Nei dibattiti e nel messaggio del Sinodo appaiono degli orientamenti in vista di una avanzamento quotidiano verso la riconciliazione,la giustizia e la pace, come l’importanza del sacramento di riconciliazione, l’uso dei mezzi tradizionali della riconciliazione, e l’impegno concreto della Chiesa per le vittime della società, per le vittime delle guerre, della violenza, della droga, dell’ingiustizia.
Altri orientamenti concreti: la messa in opera di strutture di formazione a tutti i livelli, sacerdoti, diaconi laici, persone consacrate, catechisti; la creazione di commissioni “giustizia e pace”e altre sul piano diocesano, interregionale, in vista di un lavoro in rete.
Infine: l’impatto della Chiesa sulla società e la politica: la Chiesa sia una voce forte nelle situazioni di conflitti e di guerra.

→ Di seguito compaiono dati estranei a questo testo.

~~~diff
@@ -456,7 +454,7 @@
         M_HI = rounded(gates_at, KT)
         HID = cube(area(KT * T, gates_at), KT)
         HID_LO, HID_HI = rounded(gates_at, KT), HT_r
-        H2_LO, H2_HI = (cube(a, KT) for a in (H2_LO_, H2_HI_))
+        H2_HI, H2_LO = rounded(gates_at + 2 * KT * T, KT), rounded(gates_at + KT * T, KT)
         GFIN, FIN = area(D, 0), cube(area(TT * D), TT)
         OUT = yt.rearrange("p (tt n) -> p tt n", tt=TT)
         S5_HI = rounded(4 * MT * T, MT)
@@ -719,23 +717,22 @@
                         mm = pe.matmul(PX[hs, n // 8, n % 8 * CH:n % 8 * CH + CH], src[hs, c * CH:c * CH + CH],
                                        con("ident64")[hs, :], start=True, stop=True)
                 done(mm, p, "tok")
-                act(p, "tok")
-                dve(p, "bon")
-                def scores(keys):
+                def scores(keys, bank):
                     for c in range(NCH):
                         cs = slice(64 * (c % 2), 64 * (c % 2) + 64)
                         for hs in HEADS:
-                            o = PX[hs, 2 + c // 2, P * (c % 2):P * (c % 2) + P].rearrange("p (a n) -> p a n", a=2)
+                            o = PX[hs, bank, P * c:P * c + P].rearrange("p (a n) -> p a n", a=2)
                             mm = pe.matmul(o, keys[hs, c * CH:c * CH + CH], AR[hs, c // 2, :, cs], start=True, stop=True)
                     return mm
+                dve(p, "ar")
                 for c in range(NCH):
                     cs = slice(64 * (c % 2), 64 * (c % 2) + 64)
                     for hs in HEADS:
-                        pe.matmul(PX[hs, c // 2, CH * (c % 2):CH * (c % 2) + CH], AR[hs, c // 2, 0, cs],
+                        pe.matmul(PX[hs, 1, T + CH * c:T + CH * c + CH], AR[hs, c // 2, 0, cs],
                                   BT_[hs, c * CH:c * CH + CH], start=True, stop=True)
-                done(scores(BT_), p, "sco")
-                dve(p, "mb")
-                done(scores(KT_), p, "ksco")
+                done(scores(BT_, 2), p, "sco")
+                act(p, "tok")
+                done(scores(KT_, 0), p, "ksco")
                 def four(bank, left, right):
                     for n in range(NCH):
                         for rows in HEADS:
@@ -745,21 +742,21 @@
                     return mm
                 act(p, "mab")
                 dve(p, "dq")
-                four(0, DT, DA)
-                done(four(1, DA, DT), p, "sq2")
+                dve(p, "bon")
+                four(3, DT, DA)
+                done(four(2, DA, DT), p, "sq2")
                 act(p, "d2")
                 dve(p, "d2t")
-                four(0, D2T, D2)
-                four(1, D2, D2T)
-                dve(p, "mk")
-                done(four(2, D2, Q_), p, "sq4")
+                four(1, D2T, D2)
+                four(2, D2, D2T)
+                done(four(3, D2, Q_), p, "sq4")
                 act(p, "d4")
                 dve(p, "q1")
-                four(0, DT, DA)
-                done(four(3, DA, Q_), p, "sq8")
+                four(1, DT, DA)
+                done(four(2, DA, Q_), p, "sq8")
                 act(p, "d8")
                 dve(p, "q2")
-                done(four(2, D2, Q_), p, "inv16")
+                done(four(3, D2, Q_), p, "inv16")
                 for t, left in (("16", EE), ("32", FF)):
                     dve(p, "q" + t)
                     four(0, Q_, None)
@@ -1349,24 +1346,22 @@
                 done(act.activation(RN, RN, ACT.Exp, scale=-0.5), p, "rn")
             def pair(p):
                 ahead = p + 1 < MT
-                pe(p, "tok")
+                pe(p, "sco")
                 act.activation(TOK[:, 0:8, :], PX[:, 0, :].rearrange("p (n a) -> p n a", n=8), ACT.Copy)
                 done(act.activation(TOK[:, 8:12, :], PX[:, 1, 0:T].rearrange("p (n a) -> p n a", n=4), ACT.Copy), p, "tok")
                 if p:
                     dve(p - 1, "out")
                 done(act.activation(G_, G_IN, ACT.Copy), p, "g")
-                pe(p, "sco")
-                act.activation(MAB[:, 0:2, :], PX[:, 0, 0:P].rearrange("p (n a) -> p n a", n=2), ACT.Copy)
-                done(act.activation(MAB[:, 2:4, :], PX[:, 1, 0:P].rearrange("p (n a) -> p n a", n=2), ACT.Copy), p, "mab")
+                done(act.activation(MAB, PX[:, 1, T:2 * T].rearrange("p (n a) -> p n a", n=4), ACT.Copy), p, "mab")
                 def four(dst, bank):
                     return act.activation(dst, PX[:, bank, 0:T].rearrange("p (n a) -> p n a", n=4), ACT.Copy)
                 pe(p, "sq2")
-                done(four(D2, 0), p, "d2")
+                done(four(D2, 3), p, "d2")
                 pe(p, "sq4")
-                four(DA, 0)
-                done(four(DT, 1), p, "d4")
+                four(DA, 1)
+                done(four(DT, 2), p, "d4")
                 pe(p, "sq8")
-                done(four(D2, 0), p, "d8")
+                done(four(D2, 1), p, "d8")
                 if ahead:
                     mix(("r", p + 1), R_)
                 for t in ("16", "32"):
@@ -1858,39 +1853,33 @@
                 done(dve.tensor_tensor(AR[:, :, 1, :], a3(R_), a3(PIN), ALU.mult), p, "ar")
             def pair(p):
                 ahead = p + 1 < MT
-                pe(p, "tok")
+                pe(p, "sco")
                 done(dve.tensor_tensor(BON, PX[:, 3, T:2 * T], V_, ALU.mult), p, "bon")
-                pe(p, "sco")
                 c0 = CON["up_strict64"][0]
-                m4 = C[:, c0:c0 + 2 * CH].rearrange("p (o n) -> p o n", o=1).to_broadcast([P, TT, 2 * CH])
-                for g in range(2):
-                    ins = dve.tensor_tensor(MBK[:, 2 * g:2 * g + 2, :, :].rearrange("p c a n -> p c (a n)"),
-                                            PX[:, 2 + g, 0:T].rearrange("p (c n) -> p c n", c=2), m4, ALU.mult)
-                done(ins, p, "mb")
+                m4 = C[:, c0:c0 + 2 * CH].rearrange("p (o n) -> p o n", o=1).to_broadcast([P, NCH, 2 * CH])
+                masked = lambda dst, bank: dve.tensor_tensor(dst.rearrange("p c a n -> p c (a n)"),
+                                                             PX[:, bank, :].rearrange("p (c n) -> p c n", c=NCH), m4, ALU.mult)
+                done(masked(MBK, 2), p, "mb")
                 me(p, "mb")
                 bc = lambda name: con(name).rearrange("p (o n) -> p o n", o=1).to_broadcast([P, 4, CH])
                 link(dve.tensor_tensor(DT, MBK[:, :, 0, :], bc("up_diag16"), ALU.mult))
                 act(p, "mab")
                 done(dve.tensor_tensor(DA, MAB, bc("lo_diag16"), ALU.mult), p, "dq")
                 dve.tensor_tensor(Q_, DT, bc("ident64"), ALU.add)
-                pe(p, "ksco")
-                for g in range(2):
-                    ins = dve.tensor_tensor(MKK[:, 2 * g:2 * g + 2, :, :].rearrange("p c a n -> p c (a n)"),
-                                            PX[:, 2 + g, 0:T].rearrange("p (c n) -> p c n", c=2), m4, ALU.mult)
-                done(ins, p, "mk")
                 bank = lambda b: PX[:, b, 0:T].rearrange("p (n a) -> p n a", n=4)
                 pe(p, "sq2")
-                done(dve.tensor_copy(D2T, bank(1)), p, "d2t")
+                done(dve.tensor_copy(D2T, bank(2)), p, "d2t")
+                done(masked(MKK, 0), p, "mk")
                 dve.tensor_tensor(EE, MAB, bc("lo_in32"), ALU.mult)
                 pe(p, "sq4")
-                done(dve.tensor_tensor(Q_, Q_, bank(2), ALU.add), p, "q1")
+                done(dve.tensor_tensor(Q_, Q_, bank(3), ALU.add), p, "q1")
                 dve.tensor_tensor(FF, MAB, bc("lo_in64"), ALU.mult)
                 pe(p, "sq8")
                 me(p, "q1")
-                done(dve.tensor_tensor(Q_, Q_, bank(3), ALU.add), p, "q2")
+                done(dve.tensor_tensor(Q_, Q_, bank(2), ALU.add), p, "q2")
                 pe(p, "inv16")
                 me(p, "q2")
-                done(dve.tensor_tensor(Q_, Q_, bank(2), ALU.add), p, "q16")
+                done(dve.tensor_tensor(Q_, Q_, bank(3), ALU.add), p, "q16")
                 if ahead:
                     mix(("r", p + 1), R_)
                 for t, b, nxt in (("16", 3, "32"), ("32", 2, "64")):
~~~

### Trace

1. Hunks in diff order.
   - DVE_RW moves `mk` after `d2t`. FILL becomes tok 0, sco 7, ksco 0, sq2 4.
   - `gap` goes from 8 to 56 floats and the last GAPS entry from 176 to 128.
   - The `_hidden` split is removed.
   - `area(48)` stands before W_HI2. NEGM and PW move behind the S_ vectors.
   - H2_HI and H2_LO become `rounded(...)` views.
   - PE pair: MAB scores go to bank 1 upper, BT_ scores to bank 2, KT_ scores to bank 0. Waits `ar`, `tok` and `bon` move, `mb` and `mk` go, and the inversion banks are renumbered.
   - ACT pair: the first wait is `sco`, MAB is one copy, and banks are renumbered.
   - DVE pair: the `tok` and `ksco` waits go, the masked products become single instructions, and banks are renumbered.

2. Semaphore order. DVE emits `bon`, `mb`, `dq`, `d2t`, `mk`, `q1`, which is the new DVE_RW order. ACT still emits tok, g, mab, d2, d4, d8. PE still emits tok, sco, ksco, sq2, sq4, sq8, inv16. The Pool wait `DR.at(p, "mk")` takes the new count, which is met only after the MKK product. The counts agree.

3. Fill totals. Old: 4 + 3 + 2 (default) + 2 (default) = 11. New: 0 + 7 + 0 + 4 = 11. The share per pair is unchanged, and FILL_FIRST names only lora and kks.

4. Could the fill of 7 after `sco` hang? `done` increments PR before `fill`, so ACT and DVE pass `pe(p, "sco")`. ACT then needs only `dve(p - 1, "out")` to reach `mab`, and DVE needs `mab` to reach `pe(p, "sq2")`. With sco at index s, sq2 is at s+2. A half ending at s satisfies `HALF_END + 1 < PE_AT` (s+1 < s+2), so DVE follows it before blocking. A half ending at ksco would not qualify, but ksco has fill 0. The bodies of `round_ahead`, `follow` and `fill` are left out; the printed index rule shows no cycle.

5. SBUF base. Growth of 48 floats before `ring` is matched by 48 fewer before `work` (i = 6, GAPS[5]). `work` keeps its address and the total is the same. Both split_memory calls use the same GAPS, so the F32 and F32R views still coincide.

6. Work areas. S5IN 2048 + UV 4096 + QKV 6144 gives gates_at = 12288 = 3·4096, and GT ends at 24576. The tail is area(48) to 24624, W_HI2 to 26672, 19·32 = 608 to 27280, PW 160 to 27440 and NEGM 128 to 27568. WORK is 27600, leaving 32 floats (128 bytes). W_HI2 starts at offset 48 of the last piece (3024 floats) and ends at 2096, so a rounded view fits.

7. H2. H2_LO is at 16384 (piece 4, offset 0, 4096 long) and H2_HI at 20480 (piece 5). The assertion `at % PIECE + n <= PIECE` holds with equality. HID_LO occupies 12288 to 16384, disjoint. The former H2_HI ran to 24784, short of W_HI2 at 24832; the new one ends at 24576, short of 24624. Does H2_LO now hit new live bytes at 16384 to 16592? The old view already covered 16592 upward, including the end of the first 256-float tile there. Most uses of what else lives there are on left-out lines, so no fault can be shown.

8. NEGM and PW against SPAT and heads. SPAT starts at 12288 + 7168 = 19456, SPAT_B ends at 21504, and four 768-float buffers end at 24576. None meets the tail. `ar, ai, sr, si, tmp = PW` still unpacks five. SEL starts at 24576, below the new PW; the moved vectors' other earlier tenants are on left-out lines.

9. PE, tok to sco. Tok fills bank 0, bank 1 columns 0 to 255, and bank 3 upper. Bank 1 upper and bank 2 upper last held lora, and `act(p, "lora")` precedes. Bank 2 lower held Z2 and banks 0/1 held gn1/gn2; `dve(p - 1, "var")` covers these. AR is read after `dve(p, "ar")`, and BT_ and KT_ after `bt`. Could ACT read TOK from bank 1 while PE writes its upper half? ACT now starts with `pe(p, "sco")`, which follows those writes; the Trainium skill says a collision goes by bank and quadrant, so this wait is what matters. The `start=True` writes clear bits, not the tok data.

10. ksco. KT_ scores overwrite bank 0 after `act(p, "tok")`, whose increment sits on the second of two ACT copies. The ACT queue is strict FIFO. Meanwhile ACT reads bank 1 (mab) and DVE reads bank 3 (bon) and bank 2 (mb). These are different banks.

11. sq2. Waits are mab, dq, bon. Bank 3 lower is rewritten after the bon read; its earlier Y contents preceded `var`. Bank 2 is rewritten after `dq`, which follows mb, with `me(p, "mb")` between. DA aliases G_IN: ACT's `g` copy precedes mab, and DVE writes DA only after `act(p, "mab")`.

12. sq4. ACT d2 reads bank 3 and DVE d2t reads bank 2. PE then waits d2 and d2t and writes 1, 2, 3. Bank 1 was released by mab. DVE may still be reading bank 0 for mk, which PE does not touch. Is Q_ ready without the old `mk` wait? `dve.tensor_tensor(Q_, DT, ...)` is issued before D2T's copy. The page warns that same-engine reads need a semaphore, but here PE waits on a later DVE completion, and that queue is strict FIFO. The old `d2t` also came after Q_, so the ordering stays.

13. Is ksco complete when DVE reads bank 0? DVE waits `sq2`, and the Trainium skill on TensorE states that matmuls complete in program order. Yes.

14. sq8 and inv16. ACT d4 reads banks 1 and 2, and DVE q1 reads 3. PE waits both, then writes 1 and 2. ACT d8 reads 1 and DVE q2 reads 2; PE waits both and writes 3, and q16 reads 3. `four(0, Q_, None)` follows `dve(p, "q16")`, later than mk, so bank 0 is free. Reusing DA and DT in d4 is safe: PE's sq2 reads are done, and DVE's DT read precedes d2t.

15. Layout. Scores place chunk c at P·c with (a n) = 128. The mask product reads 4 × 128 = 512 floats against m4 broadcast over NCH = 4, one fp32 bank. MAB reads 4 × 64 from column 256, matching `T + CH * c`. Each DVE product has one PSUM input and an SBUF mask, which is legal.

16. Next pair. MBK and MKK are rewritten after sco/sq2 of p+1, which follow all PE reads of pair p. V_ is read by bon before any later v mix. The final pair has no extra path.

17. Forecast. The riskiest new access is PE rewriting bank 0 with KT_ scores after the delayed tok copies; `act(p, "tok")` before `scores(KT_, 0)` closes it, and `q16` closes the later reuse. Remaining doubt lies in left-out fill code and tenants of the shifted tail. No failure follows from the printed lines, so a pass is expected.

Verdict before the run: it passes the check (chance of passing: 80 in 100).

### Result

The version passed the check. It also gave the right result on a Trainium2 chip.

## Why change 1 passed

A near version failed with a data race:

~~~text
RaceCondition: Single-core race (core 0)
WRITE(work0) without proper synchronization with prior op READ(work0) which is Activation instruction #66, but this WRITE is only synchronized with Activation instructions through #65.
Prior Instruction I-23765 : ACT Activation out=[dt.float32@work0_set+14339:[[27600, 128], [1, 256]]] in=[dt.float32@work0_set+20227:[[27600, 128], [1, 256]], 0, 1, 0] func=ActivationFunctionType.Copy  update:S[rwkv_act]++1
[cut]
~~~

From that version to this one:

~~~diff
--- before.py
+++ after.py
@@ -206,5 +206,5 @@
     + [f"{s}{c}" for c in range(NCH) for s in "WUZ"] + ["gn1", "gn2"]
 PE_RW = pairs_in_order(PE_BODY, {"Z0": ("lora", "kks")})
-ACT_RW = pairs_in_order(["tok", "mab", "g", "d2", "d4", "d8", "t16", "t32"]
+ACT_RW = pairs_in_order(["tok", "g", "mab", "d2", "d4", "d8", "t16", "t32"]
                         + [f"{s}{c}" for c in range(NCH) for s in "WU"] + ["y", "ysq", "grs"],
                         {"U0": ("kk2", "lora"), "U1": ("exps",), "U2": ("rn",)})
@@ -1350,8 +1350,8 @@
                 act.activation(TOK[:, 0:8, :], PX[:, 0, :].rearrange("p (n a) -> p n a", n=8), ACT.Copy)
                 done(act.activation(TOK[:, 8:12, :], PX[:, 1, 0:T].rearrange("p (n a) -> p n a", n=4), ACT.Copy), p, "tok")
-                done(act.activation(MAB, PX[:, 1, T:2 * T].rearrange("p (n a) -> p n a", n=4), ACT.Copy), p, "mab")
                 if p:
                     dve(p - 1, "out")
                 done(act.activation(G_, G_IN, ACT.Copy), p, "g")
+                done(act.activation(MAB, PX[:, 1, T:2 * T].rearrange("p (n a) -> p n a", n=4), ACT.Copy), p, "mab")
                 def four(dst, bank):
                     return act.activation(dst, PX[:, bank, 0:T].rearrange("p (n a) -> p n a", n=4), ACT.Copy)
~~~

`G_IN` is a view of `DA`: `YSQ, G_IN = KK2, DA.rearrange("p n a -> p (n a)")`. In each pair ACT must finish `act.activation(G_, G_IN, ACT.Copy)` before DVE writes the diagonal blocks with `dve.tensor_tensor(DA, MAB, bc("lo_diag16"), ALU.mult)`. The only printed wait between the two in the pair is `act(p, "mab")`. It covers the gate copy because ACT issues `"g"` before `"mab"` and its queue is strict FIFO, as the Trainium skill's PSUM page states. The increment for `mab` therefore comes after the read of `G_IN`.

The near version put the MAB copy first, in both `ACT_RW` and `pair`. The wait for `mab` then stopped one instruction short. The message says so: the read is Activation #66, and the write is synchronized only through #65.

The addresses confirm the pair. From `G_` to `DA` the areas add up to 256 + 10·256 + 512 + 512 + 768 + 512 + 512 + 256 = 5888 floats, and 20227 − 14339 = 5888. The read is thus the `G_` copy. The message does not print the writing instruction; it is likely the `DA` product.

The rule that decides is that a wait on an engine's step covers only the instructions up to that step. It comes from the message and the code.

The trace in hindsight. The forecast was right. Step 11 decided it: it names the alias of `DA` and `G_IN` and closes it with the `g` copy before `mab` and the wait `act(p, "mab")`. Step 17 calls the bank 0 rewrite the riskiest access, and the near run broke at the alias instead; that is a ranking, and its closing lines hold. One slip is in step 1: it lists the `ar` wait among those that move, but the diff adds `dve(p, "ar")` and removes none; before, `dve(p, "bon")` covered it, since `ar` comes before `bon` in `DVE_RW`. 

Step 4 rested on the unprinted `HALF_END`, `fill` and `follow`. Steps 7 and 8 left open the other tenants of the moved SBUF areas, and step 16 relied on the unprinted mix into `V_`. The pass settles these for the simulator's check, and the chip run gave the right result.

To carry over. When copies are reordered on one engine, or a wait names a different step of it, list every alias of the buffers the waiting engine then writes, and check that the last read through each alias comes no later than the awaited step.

D.: In quanto membro della congregazione delle Suore di Nostra Signora degli Apostoli, Lei conosce non solo l’Egitto di cui è originaria e dove ha fatto il postulandato e il noviziato e ha pronunciato i voti come religiosa, ma Lei conosce anche molto bene l’Africa sub-sahariana per aver lavorato come medico in Nigeria e in Costa d’Avorio e aver visitato le sue numerose comunità come consigliera generale. Quale impatto può avere questo sinodo sul suo Istituto e su tutti gli Istituti missionari che lavorano in Africa? Quale sarebbe il posto e il ruolo di questi Istituti nell’Africa oggi e in Egitto in particolare?
Sr Irin: Gli Istituti missionari sono dei collaboratori di primo piano delle Chiese locali africane. Essi dovrebbero investire le proprie energie nei luoghi di prima evangelizzazione.
Non è stato mai detto che l’azione missionaria è terminata, ma le congregazioni missionarie non hanno più un ruolo di dominazione, ma un ruolo di servizio, sociale, educativo. Il nostro Istituto, come molti altri, deve darsi i mezzi e le strutture necessarie per la formazione dei suoi membri, perché possa rispondere alle nuove sfide del mondo d’oggi.
Non possiamo continuare con i nostri vecchi metodi. Il nostro campo d’apostolato non è soltanto la scuola, ci sono nuove sfide che riguardano soprattutto la promozione femminile, la presenza tra le donne, soprattutto tra quelle in difficoltà. Inoltre: il dialogo interreligioso, un dialogo della vita quotidiana, di azioni di base e in questo campo noi abbiamo maggiori possibilità dei sacerdoti.